Et que dire des villas et immeubles grand standing du quartier Chic ACI 2000 d’où continuent de pousser de nouvelles termitières en béton ? Et cette cité administrative construite par Kadhafi où emménageront bientôt la Primature et les ministères ? Le tout sous le microclimat du Djoliba, qui traverse la cité du Djatiguiya. Voilà pour la carte postale.
En ce mois d’octobre, les Bamakois n’ont pourtant plus la tête dans les nuages de la commémoration du Cinquantenaire (22 septembre), et la conjoncture nationale reprend petit à petit ses droits : elle a pour noms AQMI et… présidentielle 2012.
672 000 km2 de sable, c’est la superficie de bande sablonneuse qui couvre le nord du Mali. C’est dans ce no man’s land aride et austère que la nébuleuse AQMI a choisi de commettre ses actes de terrorisme, notamment le rapt de touristes, et autres humanitaires.
Dans ce sens, l’enlèvement, il y a 3 semaines de cela, de 7 personnes (5 Français, un Togolais et un Malgache) est dans toutes les conversations, lesquelles se ramènent à la question basique suivante : que faire face à ces "fantômes du désert" ?
Deux positions se dégagent relativement à cette menace sans visage. Les uns estiment qu’ils faut négocier avec ces djihadistes, comme du reste, on l’avait fait avec les Touaregs. N’est-ce pas parce qu’ils se sentent traités en parias que ces fous d’AQMI continuent à mener cette guerre de rapines ?
Problème : "ces salafistes ne viennent pas du Mali, mais d’ailleurs", soutient-on mordicus à Bamako. Et d’autres d’ajouter : "Notre islam qui date du 9e siècle a toujours été un islam pacifique, humaniste, où la vie humaine est sacrée".
Quant aux partisans de la politique du bâton, "pas question de continuer à laisser perpétuer ce fond de commerce que constituent ces enlèvements".
Et s’il y a une personne qui a fini par se rallier à cette position, c’est bien ATT himself : le président malien de par le passé rechignait à montrer du muscle, préférant privilégier son fameux "Sinankounya" (Equivalent du Raakiré, cette parenté à plaisanterie bien connue chez nous, au Burkina Faso, sous toutes ses variantes).

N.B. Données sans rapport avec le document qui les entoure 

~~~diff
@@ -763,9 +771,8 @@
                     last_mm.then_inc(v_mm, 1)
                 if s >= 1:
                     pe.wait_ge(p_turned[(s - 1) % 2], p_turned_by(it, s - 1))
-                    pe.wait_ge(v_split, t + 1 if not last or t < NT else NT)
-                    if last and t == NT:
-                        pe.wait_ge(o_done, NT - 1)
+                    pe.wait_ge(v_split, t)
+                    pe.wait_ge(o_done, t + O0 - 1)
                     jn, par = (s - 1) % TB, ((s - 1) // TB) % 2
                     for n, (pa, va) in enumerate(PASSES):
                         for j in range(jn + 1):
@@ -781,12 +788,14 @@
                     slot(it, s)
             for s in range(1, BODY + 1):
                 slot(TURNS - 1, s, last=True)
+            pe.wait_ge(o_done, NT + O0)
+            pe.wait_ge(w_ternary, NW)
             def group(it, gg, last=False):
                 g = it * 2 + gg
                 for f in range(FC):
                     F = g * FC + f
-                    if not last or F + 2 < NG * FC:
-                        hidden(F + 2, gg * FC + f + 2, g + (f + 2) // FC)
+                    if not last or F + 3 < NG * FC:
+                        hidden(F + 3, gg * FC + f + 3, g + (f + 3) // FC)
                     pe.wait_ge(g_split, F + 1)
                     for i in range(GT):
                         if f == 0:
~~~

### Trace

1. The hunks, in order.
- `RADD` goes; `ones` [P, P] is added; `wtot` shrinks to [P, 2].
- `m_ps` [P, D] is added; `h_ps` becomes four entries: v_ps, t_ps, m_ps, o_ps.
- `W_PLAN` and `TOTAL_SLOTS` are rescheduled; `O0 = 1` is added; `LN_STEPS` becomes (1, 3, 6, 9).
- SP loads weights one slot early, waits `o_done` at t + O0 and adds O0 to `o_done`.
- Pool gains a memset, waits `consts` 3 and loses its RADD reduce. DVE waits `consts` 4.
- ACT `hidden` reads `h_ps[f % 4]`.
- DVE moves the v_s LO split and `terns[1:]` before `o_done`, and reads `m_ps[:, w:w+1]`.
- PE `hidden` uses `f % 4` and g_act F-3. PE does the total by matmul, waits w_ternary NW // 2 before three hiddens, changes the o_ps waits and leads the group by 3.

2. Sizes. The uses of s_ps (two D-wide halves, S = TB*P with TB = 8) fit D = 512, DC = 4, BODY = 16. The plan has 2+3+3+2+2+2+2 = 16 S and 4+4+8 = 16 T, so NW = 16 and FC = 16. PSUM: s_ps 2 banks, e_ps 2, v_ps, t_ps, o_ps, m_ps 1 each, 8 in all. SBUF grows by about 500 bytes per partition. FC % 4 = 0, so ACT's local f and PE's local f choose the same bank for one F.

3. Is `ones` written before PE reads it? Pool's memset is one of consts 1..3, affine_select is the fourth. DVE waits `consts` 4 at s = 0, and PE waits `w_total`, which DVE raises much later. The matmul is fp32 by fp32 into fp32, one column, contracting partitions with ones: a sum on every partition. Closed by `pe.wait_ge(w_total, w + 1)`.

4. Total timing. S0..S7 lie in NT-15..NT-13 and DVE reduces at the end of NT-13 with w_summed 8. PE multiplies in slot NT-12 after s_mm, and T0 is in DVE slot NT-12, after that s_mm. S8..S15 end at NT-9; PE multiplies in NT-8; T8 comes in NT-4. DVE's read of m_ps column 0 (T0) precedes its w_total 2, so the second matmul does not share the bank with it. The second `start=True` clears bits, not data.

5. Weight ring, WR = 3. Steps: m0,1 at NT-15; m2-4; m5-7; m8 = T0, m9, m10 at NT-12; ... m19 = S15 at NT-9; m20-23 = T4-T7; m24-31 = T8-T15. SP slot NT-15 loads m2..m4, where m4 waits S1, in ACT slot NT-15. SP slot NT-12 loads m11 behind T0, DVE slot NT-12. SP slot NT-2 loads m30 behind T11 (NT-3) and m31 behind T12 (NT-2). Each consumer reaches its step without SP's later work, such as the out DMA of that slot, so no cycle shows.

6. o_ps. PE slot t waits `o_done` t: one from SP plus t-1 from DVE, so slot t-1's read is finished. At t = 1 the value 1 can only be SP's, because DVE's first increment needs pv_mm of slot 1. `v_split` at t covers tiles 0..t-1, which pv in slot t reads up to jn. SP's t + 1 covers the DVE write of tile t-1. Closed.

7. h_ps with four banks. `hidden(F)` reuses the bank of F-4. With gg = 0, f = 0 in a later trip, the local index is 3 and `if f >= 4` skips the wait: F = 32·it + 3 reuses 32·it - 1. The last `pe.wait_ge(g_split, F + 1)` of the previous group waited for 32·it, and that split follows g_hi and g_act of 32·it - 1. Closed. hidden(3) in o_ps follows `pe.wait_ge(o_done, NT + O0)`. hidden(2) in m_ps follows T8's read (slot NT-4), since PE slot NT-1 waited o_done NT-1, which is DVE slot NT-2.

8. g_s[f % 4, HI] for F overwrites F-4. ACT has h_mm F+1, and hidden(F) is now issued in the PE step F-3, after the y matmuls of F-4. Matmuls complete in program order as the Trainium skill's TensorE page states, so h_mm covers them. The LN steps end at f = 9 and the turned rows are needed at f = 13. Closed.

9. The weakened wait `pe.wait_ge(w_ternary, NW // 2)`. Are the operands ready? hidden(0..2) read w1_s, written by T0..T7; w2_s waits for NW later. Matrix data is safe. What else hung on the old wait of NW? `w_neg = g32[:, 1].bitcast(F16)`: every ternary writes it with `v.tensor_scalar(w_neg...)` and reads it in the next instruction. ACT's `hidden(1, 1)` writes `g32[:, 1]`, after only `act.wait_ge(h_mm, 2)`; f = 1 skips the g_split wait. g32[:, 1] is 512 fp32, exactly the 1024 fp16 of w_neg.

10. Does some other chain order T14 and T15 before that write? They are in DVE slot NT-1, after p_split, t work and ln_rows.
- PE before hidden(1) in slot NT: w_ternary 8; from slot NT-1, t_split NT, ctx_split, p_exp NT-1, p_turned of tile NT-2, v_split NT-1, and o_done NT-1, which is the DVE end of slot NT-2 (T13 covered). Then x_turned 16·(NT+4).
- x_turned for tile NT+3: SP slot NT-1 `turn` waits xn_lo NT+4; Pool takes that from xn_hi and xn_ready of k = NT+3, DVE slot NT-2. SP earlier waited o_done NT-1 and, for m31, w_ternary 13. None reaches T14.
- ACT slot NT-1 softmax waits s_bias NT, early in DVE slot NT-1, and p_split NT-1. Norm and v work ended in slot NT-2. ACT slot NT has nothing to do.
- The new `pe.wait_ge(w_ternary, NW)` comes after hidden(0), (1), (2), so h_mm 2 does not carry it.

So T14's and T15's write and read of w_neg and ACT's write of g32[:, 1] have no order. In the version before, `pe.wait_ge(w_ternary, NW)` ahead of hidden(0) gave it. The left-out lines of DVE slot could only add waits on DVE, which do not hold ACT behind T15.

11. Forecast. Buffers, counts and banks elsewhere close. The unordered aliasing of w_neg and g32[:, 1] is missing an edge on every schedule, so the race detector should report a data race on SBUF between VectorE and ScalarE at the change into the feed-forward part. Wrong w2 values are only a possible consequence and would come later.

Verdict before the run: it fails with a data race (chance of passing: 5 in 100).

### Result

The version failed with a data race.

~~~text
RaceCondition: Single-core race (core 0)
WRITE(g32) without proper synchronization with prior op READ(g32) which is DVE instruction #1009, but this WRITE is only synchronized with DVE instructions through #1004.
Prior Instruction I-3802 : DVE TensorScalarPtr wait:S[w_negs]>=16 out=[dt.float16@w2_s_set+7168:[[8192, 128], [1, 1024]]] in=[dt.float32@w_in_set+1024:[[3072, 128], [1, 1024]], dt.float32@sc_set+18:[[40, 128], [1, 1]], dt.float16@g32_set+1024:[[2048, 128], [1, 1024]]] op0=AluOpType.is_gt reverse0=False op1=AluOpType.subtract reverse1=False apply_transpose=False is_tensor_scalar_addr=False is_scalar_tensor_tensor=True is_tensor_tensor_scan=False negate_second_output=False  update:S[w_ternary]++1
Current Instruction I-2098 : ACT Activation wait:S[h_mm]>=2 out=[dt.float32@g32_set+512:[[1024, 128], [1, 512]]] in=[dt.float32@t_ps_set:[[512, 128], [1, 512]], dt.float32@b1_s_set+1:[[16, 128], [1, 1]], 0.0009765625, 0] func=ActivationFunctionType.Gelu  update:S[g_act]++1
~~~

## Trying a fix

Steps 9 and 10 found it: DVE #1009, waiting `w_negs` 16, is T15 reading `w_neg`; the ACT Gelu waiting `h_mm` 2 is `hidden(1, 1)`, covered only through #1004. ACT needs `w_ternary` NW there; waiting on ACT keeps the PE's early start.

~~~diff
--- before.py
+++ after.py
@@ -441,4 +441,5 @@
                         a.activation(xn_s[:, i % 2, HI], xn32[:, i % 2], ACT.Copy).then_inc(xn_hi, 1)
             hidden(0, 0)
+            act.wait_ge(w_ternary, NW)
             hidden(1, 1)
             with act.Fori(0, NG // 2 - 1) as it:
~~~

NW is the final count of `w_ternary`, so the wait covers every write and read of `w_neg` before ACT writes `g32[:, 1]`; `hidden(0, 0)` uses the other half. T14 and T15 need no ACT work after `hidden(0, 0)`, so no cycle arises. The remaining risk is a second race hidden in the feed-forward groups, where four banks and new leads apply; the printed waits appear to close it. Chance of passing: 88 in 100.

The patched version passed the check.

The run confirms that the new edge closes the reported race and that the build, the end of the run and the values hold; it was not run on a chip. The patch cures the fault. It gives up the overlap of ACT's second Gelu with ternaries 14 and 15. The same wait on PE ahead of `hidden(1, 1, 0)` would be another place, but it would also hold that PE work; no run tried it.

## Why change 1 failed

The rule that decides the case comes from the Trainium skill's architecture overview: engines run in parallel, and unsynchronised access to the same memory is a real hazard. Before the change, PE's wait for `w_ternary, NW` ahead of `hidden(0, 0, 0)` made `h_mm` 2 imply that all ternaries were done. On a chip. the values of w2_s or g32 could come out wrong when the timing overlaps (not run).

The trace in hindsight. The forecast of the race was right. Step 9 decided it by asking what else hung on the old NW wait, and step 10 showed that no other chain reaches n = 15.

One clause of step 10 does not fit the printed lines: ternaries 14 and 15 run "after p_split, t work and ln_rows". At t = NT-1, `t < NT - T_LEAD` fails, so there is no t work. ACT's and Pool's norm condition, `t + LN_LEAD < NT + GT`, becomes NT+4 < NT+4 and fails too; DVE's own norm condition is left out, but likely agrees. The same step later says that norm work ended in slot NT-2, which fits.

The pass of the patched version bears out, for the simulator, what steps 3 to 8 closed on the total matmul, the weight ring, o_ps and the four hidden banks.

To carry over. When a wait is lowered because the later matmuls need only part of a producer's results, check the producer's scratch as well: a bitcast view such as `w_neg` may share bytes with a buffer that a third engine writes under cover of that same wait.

Mais la barbarie pérenne de l’AQMI subsaharienne l’a conduit à changer son fusil d’épaule. En particulier, l’escarmouche mortelle en mai 2006 contre une caserne militaire à Kidal par le Mouvement dit du 23 mai pour le Changement : "Cette attaque était un défi pour le soldat, le président de la République et le médiateur que j’étais", expliquera le n°1 malien le 14 octobre 2010 à Bamako lors d’une communication qu’il donnait à l’ouverture du 3e forum des éditeurs médias.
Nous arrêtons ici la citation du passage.